0.21＜sin【(a3×N×h3)/(2×r1)】＜0.63。

9. the magnetic gear according to claim 1, characterized in that the inner rotor body (1) has a radius r 1; the thickness of the inner rotor permanent magnet (10) is h 1; two adjacent modulation blocks (30) are connected through a magnetic bridge (31), and the width of the magnetic bridge (31) is a 4;

0.15＜sin【(a4×N×h1)/(2×r1)】＜0.71。

10. the magnetic gear according to claim 1, characterized in that the inner rotor permanent magnet (10) has a thickness h 1; the air gap distance between the inner rotor permanent magnet (10) and the modulation ring (3) is q 1; two adjacent modulation blocks (30) are connected through a magnetic bridge (31), and the width of the magnetic bridge (31) is a 4;

0.035＜sin【(a4×N×q1)/(2×h1)】＜0.44。

11. the magnetic gear according to any of claims 1 to 10, wherein the cross-sectional area of the radial cross-section of the inner rotor permanent magnet (10) is s1, the cross-sectional area of the radial cross-section of the modulation block (30) is s2, 0.15< s1/s2< 0.3.

12. The magnet gear according to any of claims 1 to 10, characterized in that the cross-sectional area of the radial cross-section of the yoke permanent magnet (20) is s3, the cross-sectional area of the radial cross-section of the modulation block (30) is s2, 0.7< s3/s2< 0.82.

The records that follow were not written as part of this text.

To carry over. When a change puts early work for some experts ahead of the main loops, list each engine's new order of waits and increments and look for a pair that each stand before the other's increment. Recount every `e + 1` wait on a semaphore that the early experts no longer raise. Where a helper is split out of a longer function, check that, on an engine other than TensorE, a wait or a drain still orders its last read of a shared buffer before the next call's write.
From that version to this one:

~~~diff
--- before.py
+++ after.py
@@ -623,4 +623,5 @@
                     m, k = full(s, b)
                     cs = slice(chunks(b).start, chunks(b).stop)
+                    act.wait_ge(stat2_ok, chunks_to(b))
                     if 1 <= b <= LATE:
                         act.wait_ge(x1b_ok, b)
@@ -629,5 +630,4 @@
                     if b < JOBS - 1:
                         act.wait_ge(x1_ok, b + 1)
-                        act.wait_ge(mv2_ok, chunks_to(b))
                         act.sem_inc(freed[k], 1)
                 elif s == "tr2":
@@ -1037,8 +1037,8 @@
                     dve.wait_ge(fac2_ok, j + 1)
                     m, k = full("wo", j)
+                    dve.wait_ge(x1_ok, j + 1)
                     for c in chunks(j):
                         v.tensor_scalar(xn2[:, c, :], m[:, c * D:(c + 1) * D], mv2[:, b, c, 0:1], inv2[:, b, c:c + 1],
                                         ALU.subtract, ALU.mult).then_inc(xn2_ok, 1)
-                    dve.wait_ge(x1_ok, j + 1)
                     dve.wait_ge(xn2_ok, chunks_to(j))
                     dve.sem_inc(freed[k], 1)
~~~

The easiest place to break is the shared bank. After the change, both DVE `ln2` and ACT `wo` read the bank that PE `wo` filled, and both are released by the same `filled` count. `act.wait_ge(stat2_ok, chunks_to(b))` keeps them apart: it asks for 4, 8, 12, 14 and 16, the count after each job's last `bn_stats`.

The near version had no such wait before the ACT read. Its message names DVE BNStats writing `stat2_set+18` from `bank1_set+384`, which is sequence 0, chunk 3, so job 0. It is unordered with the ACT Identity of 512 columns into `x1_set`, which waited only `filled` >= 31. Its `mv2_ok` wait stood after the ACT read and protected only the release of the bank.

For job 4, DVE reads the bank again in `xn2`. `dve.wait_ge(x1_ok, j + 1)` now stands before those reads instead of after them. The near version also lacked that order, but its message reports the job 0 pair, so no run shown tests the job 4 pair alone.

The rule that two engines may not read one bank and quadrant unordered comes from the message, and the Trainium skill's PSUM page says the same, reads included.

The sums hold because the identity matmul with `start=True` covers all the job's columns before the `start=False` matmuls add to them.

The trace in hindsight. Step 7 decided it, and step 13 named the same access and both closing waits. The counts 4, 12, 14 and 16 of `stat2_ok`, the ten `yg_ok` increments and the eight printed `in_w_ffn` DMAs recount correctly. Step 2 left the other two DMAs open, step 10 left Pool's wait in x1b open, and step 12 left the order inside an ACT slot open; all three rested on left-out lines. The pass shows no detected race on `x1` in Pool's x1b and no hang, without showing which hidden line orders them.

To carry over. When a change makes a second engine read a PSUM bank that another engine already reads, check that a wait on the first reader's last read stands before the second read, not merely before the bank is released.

13. The magnetic gear according to any one of claims 1 to 10, wherein the modulation block (30) has a first end face and a second end face that are disposed oppositely, the first end face being opposed to the inner rotor permanent magnet (10), the second end face being opposed to the yoke permanent magnet (20), a distance between the first end face and the second end face being h 3; the distance between two adjacent yoke permanent magnets (20) is a 6; the yoke permanent magnet (20) has a thickness h4,

0.02＜sin【(a6×P2×h4)/h3】＜0.59。

14. the magnetic gear according to any one of claims 1 to 10, wherein the modulation block (30) has a first end face and a second end face that are disposed oppositely, the first end face being opposed to the inner rotor permanent magnet (10), the second end face being opposed to the yoke permanent magnet (20), a distance between the first end face and the second end face being h 3; the distance between two adjacent yoke permanent magnets (20) is a 6; the air gap distance between the modulation ring (3) and the yoke permanent magnet (20) is q 2;

0.3＜(a6×P2×q2)/h3＜2.7。

15. the magnetic gear according to any of claims 1 to 10, characterized in that the yoke permanent magnet (20) is sector-shaped in radial cross section, the arc of the yoke permanent magnet (20) being a 5; the radial section of the modulation block (30) is a fan shape taking the center of the modulation ring (3) as the center of a circle, and the radian of the modulation block (30) is a 3; two adjacent modulation blocks (30) are connected through a magnetic bridge (31), and the thickness of the magnetic bridge (31) is h 2;

0.52＜(a5×P2×h2)/a3＜1.47。

16. a compound electric machine comprising a magnetic gear, characterised in that the magnetic gear is as claimed in any one of claims 1 to 15.